Она кладет руки на бедра, заставляя свои браслеты танцевать.
Ага. Определенно не тот разговор, который я хочу вести прямо сейчас.
Я поднимаю голову и указываю на сцену.
— Смотри, они выносят пианино.
Бриз смотрит в ту сторону, и ее глаза светлеют.
— Я пойду проверю. А ты оставайся здесь и постарайся не впасть в гипервентиляцию.
Я с подозрением смотрю на нее, пока она пересекает сцену. Когда я вижу, как она болтает с одним из парней из команды, я понимаю, почему она так стремилась покинуть меня.
Типично.
Я знаю ее с тех пор, как мы были в пеленках. Бриз никогда не откажется от возможности пофлиртовать.
Когда она исчезла, я снова застряла в собственной голове.
Я в последний раз бросаю взгляд в сторону выхода, размышляя, стоит ли мне сейчас отступить, а не вступать в эту новую, пугающую главу.
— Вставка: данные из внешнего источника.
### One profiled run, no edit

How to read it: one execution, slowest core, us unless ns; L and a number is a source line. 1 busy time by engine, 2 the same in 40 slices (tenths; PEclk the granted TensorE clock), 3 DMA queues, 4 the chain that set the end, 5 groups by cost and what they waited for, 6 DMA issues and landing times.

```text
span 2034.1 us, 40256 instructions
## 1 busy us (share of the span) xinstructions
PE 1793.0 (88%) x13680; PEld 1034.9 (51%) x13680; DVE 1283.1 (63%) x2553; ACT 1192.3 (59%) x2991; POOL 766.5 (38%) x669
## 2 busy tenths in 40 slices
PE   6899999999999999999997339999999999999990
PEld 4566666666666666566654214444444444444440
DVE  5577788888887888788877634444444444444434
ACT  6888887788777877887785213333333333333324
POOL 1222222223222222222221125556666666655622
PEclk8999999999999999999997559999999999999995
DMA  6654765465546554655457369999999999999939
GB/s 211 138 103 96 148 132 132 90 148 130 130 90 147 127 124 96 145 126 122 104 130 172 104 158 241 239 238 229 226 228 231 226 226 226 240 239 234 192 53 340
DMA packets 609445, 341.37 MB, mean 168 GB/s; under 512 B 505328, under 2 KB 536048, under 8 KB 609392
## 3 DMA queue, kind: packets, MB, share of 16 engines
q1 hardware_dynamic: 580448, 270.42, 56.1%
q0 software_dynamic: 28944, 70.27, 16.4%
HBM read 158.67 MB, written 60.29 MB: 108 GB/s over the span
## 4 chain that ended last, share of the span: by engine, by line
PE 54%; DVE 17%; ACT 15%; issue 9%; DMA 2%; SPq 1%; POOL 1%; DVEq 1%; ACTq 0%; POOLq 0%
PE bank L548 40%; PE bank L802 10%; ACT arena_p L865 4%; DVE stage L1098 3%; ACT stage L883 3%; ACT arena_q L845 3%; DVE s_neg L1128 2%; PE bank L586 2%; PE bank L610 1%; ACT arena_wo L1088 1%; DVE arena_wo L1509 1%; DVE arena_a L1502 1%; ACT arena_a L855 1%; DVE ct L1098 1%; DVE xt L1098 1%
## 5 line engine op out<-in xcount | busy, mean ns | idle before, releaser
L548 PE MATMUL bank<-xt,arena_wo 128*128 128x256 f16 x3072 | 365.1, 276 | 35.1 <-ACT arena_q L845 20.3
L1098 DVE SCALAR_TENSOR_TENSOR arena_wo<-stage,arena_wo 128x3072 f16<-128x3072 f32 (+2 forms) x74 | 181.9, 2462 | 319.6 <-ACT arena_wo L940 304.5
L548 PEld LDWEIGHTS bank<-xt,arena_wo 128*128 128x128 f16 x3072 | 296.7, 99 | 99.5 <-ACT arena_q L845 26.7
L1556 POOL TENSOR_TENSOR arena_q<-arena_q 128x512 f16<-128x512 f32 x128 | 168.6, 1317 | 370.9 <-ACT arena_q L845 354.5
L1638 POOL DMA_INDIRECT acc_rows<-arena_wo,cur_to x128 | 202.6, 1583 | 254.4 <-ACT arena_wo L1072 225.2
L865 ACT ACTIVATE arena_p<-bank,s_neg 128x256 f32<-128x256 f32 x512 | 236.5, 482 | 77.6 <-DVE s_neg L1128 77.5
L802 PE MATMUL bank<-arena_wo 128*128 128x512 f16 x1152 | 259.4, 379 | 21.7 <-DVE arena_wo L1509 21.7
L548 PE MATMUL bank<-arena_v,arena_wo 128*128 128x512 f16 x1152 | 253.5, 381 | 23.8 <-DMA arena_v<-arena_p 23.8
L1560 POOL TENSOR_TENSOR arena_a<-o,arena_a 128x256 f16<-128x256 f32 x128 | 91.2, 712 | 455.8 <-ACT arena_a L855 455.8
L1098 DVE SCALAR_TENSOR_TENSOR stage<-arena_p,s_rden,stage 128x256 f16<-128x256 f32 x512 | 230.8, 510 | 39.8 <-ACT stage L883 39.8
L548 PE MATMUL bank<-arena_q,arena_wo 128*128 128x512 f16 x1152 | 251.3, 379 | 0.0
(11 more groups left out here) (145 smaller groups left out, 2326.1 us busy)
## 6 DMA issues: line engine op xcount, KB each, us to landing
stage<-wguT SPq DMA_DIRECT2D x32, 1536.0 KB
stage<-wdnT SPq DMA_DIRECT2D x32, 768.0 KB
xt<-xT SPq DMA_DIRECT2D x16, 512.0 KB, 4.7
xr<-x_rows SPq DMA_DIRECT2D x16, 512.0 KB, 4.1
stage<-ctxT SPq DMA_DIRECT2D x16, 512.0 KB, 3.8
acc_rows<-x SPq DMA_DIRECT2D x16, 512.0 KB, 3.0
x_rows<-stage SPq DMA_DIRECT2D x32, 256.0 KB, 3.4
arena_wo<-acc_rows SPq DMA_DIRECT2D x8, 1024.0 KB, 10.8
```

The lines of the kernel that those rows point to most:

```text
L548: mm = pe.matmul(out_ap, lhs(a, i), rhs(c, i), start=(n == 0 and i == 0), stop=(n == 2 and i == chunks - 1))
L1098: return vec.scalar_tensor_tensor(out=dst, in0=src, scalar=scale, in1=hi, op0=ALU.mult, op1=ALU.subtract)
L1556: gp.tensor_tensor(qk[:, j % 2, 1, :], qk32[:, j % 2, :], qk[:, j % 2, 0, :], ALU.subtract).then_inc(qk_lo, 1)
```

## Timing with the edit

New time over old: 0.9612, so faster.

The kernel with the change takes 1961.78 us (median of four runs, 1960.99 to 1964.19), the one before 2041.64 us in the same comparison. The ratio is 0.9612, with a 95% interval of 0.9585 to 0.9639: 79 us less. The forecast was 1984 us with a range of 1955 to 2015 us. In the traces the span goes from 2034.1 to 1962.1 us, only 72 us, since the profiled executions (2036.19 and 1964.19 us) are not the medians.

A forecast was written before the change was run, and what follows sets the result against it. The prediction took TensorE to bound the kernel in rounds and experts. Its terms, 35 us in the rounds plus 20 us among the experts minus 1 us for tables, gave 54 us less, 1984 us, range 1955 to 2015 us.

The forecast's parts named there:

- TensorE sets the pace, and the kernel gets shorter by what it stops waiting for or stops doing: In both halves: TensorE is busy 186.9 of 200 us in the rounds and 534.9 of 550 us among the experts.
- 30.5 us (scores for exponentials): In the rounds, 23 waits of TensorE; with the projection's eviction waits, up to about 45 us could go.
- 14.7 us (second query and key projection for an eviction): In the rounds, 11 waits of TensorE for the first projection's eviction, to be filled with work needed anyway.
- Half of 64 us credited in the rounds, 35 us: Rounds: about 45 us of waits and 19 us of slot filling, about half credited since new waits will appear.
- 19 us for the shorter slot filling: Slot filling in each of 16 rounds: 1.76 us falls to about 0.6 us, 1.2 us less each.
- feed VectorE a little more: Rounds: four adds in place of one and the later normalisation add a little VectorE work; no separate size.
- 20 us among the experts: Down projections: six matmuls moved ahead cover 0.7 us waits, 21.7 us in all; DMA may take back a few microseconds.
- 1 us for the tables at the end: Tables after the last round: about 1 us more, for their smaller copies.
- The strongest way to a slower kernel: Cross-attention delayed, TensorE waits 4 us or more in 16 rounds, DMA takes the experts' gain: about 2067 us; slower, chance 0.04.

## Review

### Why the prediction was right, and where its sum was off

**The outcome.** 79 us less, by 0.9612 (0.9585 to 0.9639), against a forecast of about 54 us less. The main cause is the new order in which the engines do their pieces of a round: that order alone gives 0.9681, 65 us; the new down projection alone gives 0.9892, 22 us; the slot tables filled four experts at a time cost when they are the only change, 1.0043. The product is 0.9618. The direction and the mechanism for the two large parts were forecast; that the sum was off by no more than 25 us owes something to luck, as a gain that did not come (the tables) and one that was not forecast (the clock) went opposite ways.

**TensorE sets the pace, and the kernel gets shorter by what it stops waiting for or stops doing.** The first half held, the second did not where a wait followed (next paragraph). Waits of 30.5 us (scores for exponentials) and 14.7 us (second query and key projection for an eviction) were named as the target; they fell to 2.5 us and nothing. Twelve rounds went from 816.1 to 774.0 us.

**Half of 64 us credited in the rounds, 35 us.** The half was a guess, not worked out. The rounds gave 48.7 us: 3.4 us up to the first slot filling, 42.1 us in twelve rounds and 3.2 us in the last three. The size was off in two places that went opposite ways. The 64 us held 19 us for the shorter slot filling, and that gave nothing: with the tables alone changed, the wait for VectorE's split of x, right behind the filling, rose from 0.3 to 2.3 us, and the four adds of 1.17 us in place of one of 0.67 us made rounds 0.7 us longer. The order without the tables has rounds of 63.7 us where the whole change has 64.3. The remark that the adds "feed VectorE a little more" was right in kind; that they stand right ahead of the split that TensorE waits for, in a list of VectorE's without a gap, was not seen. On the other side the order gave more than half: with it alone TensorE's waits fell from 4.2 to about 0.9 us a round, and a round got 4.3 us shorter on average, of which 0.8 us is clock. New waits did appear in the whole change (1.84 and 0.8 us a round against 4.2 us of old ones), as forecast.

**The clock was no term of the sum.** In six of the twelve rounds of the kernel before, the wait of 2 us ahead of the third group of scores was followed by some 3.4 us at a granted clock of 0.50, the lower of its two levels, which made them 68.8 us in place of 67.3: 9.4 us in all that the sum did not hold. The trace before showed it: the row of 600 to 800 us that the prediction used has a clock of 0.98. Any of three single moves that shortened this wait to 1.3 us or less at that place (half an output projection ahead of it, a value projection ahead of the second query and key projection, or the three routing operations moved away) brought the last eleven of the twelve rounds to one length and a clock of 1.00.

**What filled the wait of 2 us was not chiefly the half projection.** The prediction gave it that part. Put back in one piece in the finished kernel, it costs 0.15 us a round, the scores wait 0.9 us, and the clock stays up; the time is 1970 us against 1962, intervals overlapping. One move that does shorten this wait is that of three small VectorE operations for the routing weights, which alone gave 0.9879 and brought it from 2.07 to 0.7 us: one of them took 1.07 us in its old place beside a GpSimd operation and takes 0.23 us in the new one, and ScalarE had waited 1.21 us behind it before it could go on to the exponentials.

Но эти мысли улетучиваются, когда дверь распахивается. Воздух за кулисами смещается, и что-то глубоко внутри, какая-то первобытная часть меня, предупреждает меня не смотреть прямо на то, что вызвало беспорядок.
Но я все равно заставляю себя поднять взгляд, потому что никогда не слушаю этот голос.
За кулисами стоят три божества — широкоплечие, с задумчивыми глазами.
Они движутся как одно целое, словно стая львов, готовых наброситься на жертву, тела без усилий проносятся сквозь толпу, которая расступается перед ними.
Хищники. И гордятся этим. Их присутствие вызывает визг у людей за кулисами.